When you reach the car you cant help smiling. That was the place where you discovered euskera was a language. Your aunt called you, "etorri, txikitxu". And a couple of street kids laughed at you "look the cute little one. mom calls him txiki"

That was it. I charged like a bull ready to start the Mother of All the Brawls. Two of four enemies, who cared? I would have killed a whole army. Or die. Die probably. Looked like scary, those guys, the tough type. Aunt was on watch, she better be, permanent alarm, elementary precaution. A mischievous kid I was, sure. So she stopped it right in time and things did not go too far.

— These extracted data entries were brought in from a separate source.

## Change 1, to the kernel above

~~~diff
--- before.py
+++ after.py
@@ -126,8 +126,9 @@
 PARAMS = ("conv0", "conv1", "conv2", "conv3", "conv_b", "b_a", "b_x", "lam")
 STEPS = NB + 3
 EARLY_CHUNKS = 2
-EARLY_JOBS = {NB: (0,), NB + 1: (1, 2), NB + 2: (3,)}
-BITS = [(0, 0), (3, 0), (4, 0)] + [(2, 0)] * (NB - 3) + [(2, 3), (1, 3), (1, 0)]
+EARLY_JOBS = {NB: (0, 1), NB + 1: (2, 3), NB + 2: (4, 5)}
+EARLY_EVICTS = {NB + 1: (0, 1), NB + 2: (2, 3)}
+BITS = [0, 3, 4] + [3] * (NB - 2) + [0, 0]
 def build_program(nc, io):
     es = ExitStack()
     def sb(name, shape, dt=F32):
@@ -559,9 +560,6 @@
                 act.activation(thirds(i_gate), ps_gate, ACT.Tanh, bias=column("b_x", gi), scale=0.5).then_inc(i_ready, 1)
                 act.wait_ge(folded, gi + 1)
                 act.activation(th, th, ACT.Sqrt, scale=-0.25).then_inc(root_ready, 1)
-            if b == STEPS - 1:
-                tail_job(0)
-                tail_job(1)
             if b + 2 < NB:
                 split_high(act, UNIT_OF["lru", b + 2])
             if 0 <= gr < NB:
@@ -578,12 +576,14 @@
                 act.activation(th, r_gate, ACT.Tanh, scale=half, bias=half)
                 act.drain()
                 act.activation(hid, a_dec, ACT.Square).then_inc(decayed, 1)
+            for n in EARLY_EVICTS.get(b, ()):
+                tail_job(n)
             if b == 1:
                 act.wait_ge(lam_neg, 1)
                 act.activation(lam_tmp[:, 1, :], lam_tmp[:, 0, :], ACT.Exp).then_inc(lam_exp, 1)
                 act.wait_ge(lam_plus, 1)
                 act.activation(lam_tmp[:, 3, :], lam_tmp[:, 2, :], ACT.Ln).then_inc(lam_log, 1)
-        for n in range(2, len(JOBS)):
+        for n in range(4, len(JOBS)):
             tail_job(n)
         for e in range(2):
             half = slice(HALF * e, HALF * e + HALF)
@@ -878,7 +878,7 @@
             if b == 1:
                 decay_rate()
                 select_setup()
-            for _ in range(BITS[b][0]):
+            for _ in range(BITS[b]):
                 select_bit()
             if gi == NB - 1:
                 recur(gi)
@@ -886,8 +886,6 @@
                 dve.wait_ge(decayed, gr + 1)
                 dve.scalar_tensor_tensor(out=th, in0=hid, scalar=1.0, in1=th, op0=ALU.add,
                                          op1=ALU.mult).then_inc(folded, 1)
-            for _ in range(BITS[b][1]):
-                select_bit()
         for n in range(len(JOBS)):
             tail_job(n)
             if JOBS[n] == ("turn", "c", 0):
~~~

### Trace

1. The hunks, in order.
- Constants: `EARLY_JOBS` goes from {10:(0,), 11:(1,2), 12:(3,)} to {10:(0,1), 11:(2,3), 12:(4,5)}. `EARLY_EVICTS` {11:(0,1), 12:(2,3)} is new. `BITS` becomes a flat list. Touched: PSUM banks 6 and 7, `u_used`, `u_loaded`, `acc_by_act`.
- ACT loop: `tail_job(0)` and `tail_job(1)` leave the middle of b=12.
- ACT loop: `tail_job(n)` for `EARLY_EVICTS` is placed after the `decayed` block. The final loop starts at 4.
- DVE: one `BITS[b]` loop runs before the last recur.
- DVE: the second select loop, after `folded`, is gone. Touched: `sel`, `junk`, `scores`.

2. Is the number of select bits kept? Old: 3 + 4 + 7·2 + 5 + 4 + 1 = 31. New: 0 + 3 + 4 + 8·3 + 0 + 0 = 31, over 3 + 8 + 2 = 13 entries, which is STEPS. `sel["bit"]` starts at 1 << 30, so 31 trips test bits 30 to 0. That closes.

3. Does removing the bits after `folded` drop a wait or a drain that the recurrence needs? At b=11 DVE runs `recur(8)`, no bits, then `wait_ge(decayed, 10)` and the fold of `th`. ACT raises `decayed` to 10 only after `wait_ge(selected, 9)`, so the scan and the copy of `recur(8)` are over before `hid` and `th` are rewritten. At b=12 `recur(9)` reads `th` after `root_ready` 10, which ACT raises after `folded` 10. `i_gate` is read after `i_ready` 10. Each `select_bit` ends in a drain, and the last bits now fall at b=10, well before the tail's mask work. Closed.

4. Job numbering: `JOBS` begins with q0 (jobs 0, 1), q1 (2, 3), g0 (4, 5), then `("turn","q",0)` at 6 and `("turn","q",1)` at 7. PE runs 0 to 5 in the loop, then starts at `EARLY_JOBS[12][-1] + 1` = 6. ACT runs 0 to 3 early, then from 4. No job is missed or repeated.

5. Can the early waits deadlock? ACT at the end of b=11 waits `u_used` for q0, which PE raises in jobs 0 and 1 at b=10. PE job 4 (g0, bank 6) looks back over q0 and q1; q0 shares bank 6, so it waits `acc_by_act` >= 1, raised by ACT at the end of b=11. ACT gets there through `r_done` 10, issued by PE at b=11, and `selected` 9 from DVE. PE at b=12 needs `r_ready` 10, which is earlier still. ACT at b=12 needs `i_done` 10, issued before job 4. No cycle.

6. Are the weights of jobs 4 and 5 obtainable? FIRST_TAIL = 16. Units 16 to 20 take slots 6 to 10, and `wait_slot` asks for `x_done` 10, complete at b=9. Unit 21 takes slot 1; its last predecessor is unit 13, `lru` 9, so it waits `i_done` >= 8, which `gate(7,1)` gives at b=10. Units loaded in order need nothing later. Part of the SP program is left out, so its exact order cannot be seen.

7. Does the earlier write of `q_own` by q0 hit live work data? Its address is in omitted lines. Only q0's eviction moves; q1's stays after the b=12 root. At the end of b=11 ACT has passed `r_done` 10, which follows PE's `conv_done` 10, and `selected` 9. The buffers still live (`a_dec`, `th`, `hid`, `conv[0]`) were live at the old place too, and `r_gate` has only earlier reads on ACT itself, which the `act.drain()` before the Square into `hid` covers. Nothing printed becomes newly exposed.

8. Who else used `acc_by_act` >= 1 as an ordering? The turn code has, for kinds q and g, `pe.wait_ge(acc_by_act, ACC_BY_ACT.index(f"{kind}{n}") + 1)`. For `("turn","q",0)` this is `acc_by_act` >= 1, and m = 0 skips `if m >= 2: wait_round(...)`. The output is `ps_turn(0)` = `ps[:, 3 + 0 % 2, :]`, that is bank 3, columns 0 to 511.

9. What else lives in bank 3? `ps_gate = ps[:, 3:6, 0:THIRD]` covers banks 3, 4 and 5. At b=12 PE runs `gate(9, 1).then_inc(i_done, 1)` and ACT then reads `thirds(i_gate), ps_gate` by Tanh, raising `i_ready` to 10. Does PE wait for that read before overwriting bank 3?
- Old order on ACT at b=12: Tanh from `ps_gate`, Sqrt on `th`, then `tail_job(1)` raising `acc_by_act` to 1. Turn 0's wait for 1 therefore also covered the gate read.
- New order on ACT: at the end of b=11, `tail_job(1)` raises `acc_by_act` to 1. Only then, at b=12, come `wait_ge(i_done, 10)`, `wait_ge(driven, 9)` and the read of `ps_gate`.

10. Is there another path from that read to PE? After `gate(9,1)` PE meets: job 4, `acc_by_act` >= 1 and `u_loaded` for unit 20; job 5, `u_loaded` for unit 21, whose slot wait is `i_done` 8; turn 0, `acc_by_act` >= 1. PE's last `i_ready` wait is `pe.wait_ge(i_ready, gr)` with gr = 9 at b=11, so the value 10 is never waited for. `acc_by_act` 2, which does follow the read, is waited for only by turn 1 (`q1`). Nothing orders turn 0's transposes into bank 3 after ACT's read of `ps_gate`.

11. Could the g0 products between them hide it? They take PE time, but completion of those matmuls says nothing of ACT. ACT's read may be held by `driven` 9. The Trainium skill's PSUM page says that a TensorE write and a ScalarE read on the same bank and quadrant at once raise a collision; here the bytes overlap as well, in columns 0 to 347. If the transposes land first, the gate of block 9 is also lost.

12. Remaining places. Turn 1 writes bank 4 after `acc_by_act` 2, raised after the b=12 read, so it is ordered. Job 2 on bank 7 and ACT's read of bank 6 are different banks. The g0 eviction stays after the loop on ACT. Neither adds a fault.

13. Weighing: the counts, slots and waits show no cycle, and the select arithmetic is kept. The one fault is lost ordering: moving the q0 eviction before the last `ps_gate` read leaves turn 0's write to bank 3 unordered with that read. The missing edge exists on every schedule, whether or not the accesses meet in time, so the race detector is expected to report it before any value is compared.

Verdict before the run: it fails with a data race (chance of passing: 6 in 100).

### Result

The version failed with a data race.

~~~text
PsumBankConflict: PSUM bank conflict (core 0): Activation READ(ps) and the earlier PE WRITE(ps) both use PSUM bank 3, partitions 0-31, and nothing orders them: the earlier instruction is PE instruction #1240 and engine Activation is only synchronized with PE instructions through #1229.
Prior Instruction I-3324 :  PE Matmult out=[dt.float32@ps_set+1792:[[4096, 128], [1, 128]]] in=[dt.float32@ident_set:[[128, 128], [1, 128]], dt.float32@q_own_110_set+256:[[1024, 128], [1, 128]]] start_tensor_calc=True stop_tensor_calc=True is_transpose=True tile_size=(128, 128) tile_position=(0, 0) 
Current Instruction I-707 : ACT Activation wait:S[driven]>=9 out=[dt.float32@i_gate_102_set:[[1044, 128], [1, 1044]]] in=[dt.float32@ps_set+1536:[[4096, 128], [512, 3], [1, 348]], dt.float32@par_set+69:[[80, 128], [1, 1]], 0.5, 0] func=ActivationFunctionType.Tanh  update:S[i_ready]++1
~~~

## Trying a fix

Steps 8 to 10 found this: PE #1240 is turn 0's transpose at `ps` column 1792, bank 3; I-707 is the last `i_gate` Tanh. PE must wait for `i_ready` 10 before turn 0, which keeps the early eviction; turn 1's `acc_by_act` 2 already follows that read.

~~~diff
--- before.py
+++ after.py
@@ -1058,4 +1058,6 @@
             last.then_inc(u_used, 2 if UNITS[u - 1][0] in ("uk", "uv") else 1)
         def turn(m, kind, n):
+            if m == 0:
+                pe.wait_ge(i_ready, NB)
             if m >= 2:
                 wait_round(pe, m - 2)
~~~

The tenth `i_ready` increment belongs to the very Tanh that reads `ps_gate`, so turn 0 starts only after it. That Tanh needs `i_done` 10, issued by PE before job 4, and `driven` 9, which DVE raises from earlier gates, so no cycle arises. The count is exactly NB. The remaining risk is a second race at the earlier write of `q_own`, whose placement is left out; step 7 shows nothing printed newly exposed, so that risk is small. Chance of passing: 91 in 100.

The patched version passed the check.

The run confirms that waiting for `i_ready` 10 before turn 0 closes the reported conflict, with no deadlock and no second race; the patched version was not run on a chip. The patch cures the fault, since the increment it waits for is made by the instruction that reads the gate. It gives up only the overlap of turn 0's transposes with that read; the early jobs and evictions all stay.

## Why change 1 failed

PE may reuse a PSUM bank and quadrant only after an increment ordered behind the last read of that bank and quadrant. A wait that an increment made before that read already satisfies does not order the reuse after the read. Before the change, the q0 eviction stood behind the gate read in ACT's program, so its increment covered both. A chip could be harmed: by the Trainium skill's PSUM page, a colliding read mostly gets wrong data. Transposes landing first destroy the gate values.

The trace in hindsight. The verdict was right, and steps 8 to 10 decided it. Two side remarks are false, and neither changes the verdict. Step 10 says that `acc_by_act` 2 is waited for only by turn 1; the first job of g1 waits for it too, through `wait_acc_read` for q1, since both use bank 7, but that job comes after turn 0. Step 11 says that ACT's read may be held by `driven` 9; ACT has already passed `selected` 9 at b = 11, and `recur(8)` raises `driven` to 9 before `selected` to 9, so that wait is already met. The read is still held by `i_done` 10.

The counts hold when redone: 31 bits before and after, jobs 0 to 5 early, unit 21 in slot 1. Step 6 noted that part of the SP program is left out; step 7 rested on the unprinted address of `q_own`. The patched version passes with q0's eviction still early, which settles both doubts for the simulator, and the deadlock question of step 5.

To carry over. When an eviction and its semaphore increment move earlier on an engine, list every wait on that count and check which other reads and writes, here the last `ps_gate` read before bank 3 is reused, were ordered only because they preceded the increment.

I wondered. So there are people for whom txikitxu has a meaning. Hmmm! Now back in the safe of the big kitchen I feel secure. The tunas are mine and so are the rest of the ingredients. Who can step in? Nobody. Here we are.


Four potatoes
Four or five tomatoes
One big Bell green Pepper
One big onion
Two pounds tuna
Four pieces of garlic

Not to add more memories than necessary i skipped the old arrantzale at Bermeo's quay from which i learned how to cook marmita. But i learned it from his wrinkled hands and his old wisdom. I learnt how he made it for himself and his mates while at sea. So this is for real and i'm not kidding. The arrantzale's marmita. This is how it was finally cooked at home (i ended up by imposing my views) and i consider it modestly unsurpassable provided you do it the right way.

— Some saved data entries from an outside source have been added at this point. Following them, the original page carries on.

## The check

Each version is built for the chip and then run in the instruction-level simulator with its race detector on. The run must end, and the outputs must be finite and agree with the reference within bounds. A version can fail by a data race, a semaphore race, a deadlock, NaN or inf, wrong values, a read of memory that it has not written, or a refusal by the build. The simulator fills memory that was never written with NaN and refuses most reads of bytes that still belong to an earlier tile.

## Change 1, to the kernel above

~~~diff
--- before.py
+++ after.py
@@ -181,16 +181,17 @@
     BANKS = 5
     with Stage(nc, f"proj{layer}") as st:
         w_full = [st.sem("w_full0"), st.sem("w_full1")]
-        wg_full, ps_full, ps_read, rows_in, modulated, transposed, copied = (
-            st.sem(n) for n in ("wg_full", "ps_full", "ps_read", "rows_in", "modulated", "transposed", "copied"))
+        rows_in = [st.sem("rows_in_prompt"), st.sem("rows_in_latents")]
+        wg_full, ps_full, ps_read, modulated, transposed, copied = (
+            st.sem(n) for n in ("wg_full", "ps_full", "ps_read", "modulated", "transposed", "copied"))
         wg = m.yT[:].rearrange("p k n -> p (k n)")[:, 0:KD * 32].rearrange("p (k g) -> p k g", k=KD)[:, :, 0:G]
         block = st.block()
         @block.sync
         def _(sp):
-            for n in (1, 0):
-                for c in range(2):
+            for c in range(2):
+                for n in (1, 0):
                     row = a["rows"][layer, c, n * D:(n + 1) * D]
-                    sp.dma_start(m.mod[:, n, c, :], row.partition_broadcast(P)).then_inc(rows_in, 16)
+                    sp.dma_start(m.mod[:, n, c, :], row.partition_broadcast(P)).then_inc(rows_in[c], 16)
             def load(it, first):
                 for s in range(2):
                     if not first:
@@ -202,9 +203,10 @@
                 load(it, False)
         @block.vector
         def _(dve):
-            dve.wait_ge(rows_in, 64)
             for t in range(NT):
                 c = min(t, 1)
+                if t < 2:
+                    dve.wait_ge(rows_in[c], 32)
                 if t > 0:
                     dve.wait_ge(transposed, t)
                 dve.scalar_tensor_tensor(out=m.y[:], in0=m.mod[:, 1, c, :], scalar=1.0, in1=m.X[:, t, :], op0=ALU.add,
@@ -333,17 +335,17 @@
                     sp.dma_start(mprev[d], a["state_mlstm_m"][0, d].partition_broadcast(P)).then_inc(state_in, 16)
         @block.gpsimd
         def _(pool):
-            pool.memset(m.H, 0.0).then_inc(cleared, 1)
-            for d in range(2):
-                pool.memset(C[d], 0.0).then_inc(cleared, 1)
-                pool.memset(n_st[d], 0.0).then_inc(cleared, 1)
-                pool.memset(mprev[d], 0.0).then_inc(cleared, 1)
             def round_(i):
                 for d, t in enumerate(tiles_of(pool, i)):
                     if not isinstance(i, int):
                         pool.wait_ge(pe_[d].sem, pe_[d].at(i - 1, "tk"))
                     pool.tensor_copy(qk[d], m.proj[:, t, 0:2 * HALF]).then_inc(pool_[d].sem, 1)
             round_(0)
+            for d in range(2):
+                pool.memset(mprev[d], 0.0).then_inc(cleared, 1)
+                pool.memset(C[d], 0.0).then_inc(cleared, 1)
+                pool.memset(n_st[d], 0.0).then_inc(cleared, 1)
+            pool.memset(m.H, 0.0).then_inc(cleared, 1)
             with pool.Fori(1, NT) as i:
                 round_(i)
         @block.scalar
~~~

Marmita is no fancy stuff. It is working class stuff and that's all there is to it, period. So, please, do not do beautify it in any way.

Well,to the point!

Grab the onion and cut it coarsely. That is, cut is as if you were standing on the deck of a 150 MT little ship by force, say three, which's the minimum you can expect if you are a pro. So it moves. It moves like hell. For the patron this is piece of cake. For you is perhaps crap, crap, crap and you have by now your bowels in your eyes. Calm down.

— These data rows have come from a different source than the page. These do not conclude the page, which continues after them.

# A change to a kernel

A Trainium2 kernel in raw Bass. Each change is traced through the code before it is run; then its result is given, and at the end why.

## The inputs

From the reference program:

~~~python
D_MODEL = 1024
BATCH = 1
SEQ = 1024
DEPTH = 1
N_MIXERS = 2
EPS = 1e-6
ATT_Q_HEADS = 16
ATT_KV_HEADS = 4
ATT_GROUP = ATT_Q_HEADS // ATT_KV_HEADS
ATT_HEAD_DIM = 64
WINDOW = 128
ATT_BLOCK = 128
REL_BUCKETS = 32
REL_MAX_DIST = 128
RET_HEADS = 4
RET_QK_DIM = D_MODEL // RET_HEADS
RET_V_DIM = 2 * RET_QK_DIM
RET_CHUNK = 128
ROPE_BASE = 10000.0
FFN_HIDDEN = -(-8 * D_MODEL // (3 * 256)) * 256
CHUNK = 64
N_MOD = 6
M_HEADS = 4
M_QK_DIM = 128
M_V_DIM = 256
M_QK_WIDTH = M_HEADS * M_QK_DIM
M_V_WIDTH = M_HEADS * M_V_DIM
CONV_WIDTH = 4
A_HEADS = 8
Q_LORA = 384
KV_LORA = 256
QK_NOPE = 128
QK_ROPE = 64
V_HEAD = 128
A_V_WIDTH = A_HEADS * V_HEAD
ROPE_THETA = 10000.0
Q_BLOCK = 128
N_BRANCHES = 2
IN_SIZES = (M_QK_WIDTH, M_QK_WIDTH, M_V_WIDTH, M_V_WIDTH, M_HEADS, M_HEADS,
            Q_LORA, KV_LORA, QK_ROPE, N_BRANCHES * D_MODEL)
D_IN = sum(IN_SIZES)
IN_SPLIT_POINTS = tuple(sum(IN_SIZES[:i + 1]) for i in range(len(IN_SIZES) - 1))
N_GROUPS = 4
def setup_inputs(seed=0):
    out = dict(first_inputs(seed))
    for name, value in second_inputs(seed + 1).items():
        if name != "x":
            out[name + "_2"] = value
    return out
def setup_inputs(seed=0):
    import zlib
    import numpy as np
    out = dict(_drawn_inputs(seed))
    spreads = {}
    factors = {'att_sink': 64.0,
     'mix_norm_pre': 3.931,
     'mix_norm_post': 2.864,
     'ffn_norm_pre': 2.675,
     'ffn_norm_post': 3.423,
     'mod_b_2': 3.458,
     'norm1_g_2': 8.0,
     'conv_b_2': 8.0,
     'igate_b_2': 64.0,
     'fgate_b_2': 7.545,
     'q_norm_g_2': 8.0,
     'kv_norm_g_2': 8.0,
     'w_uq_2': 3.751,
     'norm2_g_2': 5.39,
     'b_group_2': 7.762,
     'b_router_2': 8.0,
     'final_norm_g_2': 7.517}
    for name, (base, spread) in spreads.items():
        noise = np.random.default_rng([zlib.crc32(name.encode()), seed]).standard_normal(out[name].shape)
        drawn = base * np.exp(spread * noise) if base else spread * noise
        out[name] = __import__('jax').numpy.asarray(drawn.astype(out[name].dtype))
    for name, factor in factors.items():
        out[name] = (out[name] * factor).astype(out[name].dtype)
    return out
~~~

So cut the onion, the garlic and the pepper coarsely and throw it to the pan where the oil is waiting at medium to high heat. Has to be. This is the gas oven of a little ship.Right? Good. Once everything is half done throw the tuna in chunks. Nothing fancy again, please, no wimpy approach, no perfect balls or squares, please. Turn till the fish and all the rest is brown (obviously not the green pepper). And then goes the tomato. Again in chunks.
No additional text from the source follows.